/AU_ROS_UAV

A collision avoidance system for the Auburn University EasyStar UAV project

Primary LanguageC++

  This is a collision avoidance module for the Auburn University UAV ATTRACT
  project. It uses Dynamic Sparse A* Search to plan optimal or nearly-optimal, 
  flyable paths for UAVs.
  
  This code is a collaborative effort between Thomas Crescenzi of Marist College,
  Tyler Young, and Andrew Kaizer, both of Truman State University.

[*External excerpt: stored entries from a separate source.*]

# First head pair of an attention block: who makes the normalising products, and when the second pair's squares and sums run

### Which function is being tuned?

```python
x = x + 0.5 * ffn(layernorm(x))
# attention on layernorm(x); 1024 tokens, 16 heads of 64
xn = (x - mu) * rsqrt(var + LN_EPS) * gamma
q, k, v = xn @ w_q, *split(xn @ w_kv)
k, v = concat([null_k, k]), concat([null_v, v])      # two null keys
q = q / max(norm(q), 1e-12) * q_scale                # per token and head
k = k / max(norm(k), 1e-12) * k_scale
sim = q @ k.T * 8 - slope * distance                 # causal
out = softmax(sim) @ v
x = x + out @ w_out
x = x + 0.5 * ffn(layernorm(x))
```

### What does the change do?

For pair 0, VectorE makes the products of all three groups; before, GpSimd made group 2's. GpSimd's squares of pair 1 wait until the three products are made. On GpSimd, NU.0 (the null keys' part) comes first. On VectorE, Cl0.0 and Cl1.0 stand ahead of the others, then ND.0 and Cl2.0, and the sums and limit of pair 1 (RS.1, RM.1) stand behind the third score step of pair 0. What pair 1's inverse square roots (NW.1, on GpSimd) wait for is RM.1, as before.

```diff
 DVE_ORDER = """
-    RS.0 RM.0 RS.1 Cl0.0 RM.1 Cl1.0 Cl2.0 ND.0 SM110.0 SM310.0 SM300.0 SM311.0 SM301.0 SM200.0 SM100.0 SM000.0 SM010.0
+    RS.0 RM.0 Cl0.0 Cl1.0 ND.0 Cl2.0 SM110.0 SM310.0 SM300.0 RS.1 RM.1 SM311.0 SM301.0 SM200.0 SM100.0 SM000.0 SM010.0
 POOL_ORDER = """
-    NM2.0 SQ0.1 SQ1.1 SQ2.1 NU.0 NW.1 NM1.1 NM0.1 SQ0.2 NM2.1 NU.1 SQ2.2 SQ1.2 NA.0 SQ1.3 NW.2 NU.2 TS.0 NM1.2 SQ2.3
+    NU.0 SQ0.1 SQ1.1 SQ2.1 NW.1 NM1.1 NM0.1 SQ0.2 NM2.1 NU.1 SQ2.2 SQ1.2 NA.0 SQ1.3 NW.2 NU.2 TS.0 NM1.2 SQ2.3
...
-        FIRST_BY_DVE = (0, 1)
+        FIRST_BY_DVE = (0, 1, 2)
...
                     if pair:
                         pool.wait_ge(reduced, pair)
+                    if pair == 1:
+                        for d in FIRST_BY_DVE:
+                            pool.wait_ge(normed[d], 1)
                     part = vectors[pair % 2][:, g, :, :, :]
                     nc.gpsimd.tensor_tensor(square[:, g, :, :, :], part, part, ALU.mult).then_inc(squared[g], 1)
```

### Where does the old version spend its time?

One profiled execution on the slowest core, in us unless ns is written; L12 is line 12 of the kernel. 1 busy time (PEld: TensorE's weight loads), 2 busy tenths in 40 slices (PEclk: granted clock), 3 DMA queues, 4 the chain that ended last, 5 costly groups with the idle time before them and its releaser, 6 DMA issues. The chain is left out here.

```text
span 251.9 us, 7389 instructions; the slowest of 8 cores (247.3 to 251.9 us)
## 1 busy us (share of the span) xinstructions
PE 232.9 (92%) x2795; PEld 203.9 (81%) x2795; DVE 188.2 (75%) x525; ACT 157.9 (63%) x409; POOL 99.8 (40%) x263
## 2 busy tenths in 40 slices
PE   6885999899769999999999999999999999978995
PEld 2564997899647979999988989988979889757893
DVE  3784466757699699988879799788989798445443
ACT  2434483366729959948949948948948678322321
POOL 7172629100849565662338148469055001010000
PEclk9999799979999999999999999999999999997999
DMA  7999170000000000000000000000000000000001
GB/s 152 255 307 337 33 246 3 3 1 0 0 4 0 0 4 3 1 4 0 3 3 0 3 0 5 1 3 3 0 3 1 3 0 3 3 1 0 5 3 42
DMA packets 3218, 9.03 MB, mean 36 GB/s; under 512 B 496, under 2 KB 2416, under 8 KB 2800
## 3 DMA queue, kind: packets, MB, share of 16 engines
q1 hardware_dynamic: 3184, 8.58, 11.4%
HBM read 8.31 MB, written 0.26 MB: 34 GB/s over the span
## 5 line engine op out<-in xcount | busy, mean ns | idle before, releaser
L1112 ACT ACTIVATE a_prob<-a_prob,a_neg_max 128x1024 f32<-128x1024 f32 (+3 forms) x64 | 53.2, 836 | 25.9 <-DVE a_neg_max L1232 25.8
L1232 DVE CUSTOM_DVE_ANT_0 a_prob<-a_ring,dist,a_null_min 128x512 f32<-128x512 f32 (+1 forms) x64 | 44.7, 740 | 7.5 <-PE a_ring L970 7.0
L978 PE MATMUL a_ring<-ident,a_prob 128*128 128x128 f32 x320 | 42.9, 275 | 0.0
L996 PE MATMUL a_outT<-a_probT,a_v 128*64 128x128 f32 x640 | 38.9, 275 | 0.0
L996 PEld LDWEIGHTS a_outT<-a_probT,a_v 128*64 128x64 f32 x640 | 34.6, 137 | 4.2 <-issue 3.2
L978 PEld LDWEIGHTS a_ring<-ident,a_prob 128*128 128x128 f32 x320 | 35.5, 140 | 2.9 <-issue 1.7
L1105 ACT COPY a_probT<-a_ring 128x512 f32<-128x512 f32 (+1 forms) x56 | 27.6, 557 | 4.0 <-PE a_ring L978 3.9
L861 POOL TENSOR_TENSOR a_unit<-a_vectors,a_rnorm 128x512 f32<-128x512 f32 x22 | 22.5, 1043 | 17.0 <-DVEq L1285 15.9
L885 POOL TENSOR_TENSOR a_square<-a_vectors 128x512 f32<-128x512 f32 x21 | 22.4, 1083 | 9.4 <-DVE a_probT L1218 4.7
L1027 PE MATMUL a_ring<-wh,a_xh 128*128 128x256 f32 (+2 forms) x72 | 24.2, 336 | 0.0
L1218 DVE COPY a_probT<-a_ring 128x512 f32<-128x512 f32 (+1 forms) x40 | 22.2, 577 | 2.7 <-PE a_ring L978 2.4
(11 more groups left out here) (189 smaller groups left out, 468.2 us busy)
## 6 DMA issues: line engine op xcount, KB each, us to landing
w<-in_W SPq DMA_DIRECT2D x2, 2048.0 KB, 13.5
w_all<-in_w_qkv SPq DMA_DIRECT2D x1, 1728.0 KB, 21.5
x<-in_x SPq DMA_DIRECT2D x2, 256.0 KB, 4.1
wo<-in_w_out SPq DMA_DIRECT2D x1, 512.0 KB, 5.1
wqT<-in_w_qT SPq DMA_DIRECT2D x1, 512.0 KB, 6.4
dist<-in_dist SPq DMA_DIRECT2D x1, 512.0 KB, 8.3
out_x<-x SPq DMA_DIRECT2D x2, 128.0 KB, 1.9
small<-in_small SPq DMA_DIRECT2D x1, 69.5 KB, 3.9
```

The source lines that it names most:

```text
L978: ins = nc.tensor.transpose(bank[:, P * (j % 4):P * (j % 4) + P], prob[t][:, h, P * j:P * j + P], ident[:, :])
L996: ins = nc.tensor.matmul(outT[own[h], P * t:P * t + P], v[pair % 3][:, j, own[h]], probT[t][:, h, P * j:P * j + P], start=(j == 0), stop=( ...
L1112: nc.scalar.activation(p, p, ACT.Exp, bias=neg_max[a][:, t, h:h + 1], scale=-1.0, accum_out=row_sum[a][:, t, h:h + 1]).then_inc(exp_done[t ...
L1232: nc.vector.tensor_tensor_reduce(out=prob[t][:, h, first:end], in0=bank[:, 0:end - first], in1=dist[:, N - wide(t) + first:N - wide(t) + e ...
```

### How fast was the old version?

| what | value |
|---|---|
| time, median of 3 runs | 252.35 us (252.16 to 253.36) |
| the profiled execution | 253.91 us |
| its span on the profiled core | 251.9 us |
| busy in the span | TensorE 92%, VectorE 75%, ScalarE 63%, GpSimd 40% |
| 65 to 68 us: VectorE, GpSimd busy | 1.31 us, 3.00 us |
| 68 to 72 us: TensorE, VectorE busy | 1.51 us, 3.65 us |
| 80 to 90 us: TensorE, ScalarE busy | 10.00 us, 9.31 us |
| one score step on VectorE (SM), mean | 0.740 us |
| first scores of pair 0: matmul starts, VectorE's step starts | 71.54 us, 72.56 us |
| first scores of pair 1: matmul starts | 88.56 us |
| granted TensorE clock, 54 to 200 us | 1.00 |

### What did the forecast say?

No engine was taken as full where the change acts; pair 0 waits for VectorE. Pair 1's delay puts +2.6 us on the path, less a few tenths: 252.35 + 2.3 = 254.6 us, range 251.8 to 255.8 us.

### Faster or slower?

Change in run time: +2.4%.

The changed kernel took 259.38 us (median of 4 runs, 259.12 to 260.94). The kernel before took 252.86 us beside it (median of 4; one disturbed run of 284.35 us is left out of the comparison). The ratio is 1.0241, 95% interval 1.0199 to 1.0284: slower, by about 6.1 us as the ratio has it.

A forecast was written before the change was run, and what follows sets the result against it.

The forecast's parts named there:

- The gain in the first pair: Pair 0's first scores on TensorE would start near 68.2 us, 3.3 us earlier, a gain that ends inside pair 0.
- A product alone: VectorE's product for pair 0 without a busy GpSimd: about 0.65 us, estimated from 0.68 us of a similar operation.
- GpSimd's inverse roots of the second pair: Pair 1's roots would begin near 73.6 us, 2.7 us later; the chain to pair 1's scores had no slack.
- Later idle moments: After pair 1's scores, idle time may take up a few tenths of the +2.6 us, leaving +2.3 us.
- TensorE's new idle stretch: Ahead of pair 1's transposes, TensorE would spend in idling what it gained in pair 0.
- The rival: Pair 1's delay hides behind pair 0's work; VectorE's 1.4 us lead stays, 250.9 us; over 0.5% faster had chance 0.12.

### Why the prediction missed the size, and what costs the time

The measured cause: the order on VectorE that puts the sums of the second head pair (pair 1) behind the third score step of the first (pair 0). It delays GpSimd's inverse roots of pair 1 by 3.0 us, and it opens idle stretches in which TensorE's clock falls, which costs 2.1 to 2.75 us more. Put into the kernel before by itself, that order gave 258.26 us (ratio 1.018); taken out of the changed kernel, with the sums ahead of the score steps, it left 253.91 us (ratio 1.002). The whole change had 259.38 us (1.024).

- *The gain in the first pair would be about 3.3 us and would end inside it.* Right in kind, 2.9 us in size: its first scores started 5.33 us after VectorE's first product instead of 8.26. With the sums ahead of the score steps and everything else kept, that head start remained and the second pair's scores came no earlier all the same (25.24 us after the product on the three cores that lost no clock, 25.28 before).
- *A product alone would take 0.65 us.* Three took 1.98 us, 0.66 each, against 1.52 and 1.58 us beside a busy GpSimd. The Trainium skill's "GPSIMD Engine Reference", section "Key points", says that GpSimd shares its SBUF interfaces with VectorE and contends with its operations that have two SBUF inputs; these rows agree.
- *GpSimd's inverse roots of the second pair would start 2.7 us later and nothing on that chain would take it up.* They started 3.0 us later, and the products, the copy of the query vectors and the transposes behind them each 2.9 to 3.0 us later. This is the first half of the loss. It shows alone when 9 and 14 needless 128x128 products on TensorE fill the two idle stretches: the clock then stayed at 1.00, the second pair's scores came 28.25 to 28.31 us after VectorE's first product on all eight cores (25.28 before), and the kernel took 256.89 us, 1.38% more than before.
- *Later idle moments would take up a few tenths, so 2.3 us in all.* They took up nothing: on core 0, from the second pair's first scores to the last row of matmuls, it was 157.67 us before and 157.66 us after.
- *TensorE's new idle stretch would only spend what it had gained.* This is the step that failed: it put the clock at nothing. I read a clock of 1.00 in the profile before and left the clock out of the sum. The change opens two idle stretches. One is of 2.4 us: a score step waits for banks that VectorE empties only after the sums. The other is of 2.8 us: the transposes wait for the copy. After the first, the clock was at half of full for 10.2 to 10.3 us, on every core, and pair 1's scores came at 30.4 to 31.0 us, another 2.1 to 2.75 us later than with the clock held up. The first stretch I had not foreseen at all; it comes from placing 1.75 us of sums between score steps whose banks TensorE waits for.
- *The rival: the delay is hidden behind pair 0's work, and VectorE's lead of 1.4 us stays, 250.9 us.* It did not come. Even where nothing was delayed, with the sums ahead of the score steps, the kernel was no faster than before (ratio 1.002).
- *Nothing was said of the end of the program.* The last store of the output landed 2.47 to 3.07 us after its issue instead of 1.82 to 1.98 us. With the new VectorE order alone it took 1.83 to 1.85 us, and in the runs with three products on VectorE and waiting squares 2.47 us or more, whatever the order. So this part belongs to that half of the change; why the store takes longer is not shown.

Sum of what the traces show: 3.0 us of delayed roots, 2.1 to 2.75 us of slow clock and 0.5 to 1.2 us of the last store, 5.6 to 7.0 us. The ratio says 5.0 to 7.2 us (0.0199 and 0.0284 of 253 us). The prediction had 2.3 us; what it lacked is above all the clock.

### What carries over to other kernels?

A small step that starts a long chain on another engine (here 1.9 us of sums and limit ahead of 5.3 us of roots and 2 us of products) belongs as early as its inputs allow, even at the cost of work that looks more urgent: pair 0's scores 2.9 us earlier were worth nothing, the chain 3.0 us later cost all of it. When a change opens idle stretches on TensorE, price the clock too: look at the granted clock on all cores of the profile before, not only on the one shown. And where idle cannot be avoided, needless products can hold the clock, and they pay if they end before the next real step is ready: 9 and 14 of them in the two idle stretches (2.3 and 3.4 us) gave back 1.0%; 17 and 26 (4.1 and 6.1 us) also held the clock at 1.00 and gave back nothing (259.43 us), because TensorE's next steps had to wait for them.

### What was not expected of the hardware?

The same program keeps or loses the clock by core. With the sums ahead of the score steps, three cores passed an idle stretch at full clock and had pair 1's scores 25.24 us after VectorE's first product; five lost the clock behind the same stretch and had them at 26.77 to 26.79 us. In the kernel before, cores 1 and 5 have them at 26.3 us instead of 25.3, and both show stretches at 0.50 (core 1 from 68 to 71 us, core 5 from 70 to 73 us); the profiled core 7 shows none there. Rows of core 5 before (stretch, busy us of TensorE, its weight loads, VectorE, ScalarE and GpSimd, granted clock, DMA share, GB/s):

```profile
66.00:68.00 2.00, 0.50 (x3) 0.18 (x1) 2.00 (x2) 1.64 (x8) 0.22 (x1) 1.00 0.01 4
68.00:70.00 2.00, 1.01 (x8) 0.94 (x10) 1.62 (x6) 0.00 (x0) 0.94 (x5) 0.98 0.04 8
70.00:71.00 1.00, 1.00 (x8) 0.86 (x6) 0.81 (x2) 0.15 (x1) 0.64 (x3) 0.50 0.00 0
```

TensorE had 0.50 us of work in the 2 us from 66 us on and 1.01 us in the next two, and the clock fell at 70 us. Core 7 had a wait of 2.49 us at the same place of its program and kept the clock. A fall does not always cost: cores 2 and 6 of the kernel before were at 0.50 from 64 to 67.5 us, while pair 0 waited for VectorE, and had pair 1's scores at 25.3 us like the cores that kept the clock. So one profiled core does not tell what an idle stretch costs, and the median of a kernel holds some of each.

  It was created during an 8-week, NSF-funded Research Experience for 
  Undergraduates (REU) at Auburn University, between May and July of 2011.
  
  As it stands, the project sadly does not live up to its full potential. Whereas  
  we confirm that A* can safely and reliably guide up to 15 aircraft in a 500 m 
  square airspace in simulations without tight turning constraints, enforcing real-
  world turning capabilities has proven much more time consuming than we anticipated.
  Given more time, we are confident these results could be obtained in realistic 
  simulations. As it stands, however, our simulations show 1 to 2 potential 
  collisions for as few as 8 aircraft in a 500 m by 500 m airspace, with as many 
  or more for 16 aircraft in the same space.